Date: 04-Nov-2011 - 06-Nov-2011
Location: Arlington, VA, USA 
Contact Person: Rashmi Prasad
Meeting Email: qg2011 at googlegroups.com
Web Site: http://www.questiongeneration.org/QG2011 

Linguistic Field(s): Cognitive Science; Computational Linguistics 

Call Deadline: 20-May-2011 

Meeting Description:

AAAI Symposium on Question Generation QG 2011
November 4 - 6, 2011 in Arlington, VA, USA
http://www.questiongeneration.org/QG2011

Asking questions is a fundamental cognitive process that underlies higher-level cognitive abilities such as comprehension and reasoning.
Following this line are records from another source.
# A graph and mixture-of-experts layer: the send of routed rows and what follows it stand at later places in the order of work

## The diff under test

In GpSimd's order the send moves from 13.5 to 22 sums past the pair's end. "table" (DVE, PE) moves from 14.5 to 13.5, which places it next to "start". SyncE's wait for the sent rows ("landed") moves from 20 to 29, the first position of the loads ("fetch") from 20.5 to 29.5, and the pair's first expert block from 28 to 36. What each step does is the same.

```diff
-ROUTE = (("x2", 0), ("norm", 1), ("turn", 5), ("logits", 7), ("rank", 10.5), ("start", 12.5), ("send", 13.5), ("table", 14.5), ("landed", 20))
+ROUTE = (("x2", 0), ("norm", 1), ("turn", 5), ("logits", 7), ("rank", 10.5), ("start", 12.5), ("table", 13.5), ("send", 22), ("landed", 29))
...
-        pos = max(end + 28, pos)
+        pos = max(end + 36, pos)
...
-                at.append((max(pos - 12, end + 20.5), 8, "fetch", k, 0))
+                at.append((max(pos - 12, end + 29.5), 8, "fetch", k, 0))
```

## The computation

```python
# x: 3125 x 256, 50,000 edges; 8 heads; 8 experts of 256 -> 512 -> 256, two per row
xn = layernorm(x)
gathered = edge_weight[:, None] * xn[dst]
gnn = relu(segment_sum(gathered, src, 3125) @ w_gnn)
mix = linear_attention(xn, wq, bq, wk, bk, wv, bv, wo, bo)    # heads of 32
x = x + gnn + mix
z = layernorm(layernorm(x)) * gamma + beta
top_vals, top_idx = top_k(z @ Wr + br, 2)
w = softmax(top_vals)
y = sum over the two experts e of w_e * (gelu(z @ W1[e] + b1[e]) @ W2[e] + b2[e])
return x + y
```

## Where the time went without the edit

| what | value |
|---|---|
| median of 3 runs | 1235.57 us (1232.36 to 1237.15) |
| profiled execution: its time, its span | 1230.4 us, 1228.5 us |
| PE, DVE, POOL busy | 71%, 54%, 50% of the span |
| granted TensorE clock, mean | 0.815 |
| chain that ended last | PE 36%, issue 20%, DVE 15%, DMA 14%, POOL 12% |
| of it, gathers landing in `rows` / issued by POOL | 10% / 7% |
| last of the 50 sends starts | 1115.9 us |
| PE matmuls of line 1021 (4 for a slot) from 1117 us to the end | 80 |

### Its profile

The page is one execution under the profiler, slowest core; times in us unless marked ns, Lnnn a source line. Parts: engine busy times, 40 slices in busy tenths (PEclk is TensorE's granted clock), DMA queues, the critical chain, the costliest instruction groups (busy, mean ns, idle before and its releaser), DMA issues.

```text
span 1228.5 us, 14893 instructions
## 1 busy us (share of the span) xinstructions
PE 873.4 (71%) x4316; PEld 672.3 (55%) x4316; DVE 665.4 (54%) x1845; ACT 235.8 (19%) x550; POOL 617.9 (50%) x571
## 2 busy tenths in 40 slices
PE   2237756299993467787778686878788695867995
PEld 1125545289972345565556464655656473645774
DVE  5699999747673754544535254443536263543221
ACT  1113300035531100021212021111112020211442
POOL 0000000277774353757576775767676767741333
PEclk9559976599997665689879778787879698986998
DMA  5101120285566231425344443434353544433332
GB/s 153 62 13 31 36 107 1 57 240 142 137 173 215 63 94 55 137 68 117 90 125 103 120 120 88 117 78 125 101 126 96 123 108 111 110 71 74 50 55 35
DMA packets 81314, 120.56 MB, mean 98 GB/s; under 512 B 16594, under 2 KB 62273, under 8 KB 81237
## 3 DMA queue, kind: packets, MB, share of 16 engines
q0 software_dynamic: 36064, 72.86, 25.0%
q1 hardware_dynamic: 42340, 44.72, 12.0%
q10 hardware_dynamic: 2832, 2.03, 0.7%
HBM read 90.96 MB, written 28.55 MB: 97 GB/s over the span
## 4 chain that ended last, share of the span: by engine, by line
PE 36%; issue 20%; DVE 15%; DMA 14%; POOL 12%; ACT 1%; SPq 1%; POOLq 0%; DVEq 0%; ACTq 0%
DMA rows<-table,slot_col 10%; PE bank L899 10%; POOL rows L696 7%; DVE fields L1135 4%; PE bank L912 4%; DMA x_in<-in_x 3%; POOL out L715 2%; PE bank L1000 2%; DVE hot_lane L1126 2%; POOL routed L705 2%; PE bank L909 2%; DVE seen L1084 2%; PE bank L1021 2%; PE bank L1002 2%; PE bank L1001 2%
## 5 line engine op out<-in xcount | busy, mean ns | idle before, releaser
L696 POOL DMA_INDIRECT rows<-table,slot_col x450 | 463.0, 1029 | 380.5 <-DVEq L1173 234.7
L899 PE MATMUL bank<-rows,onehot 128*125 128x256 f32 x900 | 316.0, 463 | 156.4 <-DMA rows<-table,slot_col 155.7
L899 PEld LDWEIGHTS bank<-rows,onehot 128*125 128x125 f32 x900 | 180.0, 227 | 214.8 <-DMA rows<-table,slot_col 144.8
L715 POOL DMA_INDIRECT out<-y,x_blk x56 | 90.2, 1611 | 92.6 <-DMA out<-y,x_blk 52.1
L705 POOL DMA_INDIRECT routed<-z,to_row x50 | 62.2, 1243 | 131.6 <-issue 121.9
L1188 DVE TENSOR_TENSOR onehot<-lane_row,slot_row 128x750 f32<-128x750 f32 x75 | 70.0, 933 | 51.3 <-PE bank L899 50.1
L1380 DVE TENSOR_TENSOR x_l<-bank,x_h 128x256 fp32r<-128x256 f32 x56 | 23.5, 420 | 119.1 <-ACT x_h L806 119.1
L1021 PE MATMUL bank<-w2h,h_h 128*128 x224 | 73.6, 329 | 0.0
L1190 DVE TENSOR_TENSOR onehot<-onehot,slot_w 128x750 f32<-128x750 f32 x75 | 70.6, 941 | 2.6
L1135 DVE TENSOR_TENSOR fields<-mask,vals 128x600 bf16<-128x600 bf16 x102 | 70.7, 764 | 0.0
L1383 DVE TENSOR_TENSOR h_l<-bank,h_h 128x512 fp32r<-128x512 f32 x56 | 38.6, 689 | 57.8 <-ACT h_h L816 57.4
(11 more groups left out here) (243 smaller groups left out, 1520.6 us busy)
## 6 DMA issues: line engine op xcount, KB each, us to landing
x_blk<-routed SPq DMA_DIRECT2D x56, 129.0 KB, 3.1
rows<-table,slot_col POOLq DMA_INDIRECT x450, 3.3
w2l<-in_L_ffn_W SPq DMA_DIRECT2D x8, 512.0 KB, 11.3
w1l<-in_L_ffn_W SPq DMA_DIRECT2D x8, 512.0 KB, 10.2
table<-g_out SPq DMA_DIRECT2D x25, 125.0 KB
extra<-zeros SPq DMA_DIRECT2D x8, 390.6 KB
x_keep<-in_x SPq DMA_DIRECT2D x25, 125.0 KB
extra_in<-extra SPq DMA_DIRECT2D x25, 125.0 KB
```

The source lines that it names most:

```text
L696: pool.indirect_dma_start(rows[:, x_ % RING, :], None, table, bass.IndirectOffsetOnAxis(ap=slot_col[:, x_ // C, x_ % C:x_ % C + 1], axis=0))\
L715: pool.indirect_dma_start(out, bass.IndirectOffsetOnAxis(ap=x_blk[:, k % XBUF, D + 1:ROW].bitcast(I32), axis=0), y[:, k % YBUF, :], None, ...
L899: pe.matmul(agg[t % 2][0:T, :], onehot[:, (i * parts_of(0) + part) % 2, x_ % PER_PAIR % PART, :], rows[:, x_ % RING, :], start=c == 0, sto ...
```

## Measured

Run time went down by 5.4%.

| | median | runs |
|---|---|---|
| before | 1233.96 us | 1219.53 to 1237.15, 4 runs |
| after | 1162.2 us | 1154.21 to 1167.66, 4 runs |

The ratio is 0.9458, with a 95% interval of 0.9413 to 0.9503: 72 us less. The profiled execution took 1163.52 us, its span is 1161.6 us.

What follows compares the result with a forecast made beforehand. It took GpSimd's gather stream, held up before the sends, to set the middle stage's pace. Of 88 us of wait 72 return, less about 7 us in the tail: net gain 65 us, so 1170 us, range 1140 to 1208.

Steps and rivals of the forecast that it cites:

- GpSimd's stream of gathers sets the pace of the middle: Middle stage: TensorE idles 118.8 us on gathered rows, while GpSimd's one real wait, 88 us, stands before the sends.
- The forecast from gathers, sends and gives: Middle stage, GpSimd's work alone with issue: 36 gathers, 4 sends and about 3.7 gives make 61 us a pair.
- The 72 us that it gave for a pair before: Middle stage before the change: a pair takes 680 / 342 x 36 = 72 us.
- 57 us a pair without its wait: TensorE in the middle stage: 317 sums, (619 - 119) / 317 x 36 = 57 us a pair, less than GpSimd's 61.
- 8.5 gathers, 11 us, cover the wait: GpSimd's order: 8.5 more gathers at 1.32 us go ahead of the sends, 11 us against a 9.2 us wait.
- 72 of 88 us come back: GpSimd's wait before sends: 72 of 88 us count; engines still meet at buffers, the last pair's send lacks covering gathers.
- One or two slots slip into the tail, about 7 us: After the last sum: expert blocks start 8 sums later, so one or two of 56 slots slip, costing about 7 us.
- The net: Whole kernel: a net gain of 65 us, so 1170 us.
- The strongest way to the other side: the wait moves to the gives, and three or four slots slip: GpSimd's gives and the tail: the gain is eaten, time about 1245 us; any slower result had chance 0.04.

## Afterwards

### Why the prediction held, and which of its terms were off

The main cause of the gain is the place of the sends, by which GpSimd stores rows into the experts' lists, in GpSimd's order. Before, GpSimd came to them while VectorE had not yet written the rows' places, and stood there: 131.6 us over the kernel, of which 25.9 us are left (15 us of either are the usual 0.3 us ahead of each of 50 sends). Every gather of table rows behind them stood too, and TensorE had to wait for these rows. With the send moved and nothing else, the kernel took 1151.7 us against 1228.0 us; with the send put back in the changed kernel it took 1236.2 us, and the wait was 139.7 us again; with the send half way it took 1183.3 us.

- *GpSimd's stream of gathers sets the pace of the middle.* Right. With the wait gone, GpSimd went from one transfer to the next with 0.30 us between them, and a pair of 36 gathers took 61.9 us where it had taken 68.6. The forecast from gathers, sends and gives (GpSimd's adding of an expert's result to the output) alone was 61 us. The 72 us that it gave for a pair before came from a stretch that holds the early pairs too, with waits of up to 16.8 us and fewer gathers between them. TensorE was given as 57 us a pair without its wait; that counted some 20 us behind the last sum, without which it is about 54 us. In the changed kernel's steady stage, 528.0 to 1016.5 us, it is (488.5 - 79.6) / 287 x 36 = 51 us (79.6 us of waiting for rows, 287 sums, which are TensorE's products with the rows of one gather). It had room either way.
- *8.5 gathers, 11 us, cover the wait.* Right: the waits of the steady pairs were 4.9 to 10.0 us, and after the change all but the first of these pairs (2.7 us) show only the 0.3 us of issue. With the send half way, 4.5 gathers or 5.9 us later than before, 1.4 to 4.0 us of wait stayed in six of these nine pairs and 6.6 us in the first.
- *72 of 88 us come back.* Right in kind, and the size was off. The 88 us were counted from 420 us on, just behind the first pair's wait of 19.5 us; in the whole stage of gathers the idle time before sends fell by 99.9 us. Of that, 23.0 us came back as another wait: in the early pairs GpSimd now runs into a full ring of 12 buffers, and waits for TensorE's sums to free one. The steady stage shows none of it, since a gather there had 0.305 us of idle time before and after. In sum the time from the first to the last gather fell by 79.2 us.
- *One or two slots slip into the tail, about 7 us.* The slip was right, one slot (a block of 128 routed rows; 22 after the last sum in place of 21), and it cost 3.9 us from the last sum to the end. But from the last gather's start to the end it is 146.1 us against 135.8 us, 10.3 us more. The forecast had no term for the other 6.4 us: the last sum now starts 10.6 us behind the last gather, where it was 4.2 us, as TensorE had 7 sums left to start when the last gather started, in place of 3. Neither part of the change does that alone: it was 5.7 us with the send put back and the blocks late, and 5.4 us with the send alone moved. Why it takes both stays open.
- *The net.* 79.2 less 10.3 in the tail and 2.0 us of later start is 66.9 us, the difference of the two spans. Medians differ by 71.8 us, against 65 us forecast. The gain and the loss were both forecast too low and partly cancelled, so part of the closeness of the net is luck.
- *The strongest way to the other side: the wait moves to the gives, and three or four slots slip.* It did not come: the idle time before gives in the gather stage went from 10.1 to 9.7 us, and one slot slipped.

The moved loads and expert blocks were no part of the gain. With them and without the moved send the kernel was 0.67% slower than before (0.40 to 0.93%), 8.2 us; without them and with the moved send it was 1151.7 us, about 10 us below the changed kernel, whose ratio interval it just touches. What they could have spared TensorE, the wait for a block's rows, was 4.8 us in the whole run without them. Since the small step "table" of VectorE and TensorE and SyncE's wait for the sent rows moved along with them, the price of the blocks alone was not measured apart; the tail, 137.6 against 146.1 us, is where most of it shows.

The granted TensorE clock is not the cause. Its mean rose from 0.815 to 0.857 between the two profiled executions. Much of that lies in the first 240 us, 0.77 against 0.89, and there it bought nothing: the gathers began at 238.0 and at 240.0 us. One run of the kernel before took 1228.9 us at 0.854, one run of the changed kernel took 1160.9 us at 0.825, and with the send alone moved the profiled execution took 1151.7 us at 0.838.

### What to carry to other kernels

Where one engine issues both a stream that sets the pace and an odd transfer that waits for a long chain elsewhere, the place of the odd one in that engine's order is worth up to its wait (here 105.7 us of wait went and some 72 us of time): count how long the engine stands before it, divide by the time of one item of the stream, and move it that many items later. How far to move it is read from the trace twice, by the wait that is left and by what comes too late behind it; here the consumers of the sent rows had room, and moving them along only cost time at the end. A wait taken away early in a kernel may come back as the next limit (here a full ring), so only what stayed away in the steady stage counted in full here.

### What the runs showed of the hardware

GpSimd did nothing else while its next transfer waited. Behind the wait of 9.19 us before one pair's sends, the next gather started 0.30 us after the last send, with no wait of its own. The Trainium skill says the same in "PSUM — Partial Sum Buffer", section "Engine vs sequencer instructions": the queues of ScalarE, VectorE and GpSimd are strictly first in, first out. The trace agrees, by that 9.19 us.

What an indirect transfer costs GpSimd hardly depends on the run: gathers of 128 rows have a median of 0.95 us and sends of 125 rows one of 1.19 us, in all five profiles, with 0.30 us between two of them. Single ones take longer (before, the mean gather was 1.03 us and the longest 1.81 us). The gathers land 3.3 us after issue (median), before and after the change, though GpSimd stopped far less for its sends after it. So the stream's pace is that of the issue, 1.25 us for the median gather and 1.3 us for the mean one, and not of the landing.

Ultimately, question generation allows humans, and in many cases artificial intelligence systems, to understand their environment and each other. Research on question generation (QG) has a long history in artificial intelligence, psychology, education, and natural language processing. One thread of research has been theoretical, with attempts to understand and specify the triggers (e.g., knowledge discrepancies) and mechanisms (e.g., association between type of knowledge discrepancy and question type) underlying QG. The other thread of research has focused on automated QG, which has far-reaching applications in intelligent technologies, such as dialogue systems, question answering systems, web search, intelligent tutoring systems, automated assessment systems, inquiry-based environments, adaptive intelligent agents and game-based learning environments.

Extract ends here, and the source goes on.